Myrtus communis (myrtle) has been recognized in Iran and has several therapeutic properties such as antioxidant (8, 9), antimicrobial (10, 11), anti-hyperglycemic (12), and analgesic effects (13). The antimicrobial activity of myrtle oil was known against Escherichia coli, Staphylococcus aureus and Candida albicans by Yadegarinia et al. (8). Also, antibacterial property of this plant was reported by Degtyareva et al. (14). Gunduz et al. reported that myrtle oil possess antibacterial action against Salmonella typhimorium (15), Lactobacillus spp., Yersinia enterocolitica (16, 17) and Helicobacter pylori (18). Weak antifungal activity of myrtle oil against Fusariumsolani, Rhizoctonia solani, and Colletotrichum linelemuthianum was reported (10).

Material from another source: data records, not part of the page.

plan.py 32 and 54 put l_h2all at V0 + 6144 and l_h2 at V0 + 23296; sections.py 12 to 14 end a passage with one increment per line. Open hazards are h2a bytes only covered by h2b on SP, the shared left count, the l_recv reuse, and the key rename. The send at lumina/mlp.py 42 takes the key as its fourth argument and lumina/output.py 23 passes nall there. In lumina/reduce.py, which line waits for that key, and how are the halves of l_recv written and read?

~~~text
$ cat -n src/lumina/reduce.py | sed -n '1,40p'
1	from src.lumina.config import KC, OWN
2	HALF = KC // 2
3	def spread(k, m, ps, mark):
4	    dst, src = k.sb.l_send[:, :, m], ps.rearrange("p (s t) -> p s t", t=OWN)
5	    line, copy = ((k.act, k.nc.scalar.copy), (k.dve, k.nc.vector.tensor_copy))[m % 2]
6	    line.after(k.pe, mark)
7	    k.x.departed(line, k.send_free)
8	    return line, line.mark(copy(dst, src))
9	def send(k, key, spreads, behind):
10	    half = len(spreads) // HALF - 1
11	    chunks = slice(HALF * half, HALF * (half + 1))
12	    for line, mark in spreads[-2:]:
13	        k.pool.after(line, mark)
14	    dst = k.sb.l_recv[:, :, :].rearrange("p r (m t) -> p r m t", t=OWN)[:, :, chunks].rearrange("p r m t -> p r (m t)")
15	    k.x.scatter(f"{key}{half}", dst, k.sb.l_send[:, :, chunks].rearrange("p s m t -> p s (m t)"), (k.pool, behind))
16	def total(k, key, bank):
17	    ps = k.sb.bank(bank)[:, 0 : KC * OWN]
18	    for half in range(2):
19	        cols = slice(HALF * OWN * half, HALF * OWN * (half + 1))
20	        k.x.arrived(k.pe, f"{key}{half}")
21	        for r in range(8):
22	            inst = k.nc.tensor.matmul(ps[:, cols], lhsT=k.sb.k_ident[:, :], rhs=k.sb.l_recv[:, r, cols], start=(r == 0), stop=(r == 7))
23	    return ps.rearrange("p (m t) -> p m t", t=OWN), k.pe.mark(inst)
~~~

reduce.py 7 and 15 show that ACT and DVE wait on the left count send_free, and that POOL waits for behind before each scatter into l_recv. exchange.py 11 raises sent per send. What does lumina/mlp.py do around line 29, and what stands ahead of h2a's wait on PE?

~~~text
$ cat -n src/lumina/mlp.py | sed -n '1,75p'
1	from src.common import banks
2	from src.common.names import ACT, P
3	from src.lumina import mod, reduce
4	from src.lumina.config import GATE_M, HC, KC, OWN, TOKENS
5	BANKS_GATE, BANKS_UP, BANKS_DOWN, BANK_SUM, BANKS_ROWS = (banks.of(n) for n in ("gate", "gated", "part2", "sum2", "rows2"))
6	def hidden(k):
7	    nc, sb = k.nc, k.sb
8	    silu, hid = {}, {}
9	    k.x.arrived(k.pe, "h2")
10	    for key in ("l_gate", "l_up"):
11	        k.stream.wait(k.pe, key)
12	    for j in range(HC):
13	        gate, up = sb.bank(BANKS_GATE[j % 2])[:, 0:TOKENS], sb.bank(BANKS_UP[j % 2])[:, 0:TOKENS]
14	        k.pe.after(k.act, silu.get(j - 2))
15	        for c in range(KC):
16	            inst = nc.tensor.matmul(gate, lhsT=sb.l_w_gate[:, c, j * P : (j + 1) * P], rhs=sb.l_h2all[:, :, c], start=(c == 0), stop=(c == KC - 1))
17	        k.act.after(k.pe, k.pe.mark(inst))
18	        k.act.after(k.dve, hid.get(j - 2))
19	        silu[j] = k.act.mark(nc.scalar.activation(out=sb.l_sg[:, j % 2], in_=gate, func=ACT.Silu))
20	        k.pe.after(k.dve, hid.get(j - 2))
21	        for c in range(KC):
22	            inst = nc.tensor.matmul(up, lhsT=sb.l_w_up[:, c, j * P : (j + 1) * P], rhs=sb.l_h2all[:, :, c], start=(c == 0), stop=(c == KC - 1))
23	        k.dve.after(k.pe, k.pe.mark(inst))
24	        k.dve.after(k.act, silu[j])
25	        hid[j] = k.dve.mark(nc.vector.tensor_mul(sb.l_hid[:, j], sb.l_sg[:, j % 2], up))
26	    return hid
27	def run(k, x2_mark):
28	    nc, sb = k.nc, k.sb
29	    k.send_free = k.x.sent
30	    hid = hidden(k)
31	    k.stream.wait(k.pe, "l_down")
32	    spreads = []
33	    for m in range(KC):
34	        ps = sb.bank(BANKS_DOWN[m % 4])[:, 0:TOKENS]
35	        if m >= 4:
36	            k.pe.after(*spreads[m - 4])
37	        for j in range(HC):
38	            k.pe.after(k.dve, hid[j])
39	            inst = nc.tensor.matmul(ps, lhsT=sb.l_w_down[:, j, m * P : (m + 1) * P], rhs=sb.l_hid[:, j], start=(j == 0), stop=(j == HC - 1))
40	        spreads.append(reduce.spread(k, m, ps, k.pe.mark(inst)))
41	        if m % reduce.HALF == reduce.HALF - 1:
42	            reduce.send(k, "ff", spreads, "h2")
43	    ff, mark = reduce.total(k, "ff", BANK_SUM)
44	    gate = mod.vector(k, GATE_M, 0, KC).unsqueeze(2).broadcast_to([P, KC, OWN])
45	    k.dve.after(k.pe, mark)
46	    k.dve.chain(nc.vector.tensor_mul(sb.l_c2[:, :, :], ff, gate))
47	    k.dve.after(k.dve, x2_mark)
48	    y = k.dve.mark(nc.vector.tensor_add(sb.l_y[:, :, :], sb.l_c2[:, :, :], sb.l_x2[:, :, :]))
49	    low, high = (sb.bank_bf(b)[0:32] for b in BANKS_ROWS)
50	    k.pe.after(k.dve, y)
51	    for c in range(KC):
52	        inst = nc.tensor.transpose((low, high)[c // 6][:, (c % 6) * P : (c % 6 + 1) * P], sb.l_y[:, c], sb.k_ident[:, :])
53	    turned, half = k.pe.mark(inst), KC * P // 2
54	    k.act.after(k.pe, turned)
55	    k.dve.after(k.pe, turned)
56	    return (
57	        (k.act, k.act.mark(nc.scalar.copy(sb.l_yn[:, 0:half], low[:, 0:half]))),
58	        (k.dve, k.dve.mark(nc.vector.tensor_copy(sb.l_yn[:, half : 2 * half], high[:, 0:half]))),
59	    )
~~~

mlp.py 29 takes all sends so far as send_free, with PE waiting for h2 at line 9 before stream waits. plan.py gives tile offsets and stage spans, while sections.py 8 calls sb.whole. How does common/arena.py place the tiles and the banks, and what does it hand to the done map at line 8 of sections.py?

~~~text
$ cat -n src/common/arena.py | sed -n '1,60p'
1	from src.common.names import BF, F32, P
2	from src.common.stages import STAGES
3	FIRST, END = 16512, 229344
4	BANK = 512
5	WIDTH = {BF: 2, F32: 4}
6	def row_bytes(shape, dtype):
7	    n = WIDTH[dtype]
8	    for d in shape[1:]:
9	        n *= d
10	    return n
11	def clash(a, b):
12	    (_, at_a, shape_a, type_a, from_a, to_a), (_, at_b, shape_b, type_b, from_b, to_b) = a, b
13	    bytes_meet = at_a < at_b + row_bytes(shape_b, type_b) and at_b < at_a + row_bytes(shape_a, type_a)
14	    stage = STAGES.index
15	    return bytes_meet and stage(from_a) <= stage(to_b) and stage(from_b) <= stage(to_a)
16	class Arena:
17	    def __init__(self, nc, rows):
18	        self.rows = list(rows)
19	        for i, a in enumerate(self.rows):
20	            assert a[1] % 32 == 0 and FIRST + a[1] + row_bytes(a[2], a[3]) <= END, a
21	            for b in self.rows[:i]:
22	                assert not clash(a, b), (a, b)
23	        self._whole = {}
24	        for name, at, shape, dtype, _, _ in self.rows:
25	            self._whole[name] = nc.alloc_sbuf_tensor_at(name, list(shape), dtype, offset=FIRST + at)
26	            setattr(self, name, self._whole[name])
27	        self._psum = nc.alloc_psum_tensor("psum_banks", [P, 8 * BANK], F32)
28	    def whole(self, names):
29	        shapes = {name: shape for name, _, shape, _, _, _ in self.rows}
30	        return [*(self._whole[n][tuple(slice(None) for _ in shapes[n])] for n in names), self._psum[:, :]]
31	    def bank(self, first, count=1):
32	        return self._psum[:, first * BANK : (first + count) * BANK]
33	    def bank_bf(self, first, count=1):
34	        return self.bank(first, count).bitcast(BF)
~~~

Previous studies have revealed the chemical composition of myrtle oil from leaves (8, 19-22).
2. Objectives
The present investigation aimed to assess the antifungal efficacy of the ethanolic extract of Myrtus communis.
3. Materials and Methods
3.1. Plant Material
Leaves of Myrtus communis L. were obtained from Agricultural and Natural Resources Center, Ahvaz, Iran. They were dried in shade, powdered in miller, and stored in an airtight bottle for future work.
3.2. Plant Extraction
Ten grams of plant powder were soaked in 100 mL of 80% ethanol and kept on a rotary shaker for 3 × 24 hours at room temperature. Then crude ethanol extract was filtered using Whatman filter paper No.1, and the supernatant of extract was evaporated to dryness at room temperature. Dried extract was stored in sterile bottles and kept at -20°C for assay.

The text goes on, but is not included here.